Maximizing Efficiency in the ‘Sliver’ of High School Life

One of the biggest hurdles in high school athletics is time. Unlike collegiate athletes who can treat their sport like a part-time job, high schoolers are juggling heavy academic loads, family commitments, and often, sheer exhaustion.

“High school kids are very, very busy. We only get a thin sliver of the pie chart that is their life,” Davis said. “Efficiency of practice is key. They’re almost always exhausted. We need to get the most we can out of the very limited time we have with them.”

To combat this, Davis uses video to provide feedback that lives outside the practice window. He frequently records swings during the day and spends his evenings conducting voiceover reviews, including player-to-player comparisons. By the time the players arrive at the range the next day, they have a clear, visual roadmap of what to work on.

“It usually takes the form of recording during practice and then me looking at it that night and finding something,” said Davis. “I’ll send it to them in the form of a video with voiceover, using the angle tools and the timer. Even comparing my number 10 golfer to my number one golfer — they respond a lot to that.”

“I’ll send it to them in the form of a video with voiceover, using the angle tools and the timer. Even comparing my number 10 golfer to my number one golfer — they respond a lot to that.”

This “asynchronous coaching” allows the limited hours on the range to be spent on execution rather than lengthy explanations.

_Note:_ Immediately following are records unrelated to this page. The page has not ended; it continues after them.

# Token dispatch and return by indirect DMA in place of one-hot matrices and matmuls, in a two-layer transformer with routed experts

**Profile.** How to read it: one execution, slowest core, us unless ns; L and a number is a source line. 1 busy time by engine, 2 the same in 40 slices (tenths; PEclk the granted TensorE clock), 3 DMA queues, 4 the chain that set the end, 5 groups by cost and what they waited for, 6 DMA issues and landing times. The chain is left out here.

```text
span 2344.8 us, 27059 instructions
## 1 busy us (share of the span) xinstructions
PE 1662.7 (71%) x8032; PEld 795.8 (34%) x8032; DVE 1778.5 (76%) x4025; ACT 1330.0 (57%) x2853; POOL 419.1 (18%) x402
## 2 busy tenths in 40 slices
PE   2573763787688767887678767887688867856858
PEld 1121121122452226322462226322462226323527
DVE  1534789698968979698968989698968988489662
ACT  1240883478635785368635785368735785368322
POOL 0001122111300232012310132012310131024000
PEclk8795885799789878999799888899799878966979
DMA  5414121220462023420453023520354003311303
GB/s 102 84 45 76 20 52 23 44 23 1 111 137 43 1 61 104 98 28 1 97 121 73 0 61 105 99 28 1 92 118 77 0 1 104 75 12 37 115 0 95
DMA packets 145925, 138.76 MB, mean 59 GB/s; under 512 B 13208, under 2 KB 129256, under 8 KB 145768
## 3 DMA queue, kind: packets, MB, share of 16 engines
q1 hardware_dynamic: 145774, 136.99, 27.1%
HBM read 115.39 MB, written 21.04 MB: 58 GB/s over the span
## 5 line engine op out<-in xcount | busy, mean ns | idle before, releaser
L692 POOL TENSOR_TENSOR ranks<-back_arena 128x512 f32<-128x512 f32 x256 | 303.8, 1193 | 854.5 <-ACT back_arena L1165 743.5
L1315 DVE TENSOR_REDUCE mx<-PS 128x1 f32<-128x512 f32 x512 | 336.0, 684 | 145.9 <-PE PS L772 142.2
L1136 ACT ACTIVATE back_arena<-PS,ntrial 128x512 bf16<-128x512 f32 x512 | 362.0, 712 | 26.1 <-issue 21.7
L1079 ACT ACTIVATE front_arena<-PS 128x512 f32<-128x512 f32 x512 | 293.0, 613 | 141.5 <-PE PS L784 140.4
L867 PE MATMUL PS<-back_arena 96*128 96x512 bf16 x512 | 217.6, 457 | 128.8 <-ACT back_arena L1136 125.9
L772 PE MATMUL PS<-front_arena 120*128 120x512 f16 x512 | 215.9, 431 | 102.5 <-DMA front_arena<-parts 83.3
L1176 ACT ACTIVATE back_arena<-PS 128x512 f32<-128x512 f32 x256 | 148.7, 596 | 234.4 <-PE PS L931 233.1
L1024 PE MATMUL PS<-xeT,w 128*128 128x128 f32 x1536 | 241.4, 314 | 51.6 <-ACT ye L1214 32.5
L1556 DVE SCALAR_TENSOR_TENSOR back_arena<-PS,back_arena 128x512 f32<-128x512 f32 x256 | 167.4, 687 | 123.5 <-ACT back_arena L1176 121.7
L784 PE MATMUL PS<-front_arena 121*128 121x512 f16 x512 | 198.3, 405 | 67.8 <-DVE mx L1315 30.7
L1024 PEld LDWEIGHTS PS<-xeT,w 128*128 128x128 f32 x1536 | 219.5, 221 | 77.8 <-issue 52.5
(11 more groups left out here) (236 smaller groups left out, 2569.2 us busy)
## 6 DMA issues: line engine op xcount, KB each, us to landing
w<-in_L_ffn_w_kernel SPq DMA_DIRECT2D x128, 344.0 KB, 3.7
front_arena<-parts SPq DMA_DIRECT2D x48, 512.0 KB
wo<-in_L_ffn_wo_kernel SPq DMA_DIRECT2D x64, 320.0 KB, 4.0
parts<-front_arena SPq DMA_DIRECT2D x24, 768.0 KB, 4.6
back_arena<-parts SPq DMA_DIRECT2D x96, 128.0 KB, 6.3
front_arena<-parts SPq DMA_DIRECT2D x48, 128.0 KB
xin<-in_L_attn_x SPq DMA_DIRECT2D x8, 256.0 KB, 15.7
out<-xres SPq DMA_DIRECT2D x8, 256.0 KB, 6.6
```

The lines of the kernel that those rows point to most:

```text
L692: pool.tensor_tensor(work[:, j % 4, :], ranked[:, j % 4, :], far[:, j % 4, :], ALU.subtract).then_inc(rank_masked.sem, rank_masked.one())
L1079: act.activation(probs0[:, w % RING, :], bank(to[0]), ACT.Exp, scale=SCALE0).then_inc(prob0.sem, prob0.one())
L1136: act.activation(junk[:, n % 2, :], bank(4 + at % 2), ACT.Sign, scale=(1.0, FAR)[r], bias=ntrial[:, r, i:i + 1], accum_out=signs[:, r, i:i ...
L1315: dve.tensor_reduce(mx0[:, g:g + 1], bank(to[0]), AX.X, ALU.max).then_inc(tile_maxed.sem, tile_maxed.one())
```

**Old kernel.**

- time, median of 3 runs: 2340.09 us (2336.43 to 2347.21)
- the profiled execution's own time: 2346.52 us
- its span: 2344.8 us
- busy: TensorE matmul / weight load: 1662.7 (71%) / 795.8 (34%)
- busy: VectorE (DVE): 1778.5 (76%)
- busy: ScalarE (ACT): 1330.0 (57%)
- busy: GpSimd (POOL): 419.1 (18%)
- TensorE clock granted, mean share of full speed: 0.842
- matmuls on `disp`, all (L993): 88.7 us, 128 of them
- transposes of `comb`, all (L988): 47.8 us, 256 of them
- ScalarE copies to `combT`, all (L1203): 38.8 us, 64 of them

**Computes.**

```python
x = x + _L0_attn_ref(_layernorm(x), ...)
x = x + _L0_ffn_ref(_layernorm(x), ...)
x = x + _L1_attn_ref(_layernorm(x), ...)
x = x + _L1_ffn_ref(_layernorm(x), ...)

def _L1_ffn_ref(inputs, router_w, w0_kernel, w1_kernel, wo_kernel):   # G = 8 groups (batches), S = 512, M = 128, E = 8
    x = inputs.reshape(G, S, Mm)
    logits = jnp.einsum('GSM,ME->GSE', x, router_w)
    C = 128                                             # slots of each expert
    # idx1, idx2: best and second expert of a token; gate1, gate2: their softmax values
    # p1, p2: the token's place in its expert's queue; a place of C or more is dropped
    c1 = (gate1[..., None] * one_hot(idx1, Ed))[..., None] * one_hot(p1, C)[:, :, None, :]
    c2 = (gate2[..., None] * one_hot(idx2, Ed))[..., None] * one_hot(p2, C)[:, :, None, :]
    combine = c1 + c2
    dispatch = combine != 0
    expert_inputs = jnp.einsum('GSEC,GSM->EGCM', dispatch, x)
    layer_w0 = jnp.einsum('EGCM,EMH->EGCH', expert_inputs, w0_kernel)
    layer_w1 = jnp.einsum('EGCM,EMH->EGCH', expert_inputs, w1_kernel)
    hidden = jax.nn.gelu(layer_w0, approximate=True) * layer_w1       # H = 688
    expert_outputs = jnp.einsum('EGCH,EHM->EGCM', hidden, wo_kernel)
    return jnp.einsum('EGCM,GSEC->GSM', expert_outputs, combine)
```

It also provides a level of accountability that is hard to achieve with verbal cues alone. 

Davis even goes as far as filming players on the course when they don’t know the camera is rolling to capture their true “competitive swing” rather than the performative swing they might produce when they see a tripod.

Creating a Unified Front: Coaches, Parents, and Instructors

In the high school space, a coach isn’t just managing an athlete; they are managing an ecosystem. Many elite high school golfers have private instructors and highly involved parents. Without clear data, these various influences can often pull a player in different directions.

Davis uses video analysis to get everyone on the same page. 

“There’s really four people involved in making a change that sticks: the golfer, me, the parent, and the instructor,” Davis explains. “If you get all four of those people on the same page saying, ‘This is what we’re fixing in Charlotte’s swing this winter,’ then you’ve got a real chance. If one or two of them are wishy-washy, it’ll just fail.”

While some private instructors are initially hesitant to be held “accountable” by a high school coach’s video evidence, the results speak for themselves.

Junior Program and Indoor Golf Training Lab  

Marian High School won a state championship in Nebraska every year from 2005 to 2010, but saw a title drought until Davis coached the team to a championship in 2024 and again in 2025. 

Over those two seasons, Marian has won 17 of 18 tournaments in Class A Girls Golf — which comprises the largest schools in the state.

Davis credits Marian’s recent success to the junior program he helped establish and the ability to practice year-round thanks to the indoor Golf Training Lab at the Marian Athletic Center. 

“We used to pretty much have to shut down for winter here because we’re in the -20 windchill part of the country,” he said. “We want to be a top 10 team in the country consistently, and we’re not going to be able to compete with South Carolina and Florida and Georgia unless we can do winter golf.”

“We want to be a top 10 team in the country consistently, and we’re not going to be able to compete with South Carolina and Florida and Georgia unless we can do winter golf.”

The Golf Training Lab is located in a portion of a building on the edge of Marian’s campus that was left vacant after the COVID pandemic. The lab provides the girls’ high school and junior teams with an immersive and realistic golf course environment.

The junior program, which currently has 48 girls enrolled, is designed for fifth through eighth grade students. It has created a pipeline to replace graduating talent from the high school team. 

“We used to have freshmen who shot 120 or more,” Davis said. “Last season, our highest or worst scoring average on the team was 92, so I credit a lot of that to the development of these athletes within the junior program before they get to high school.”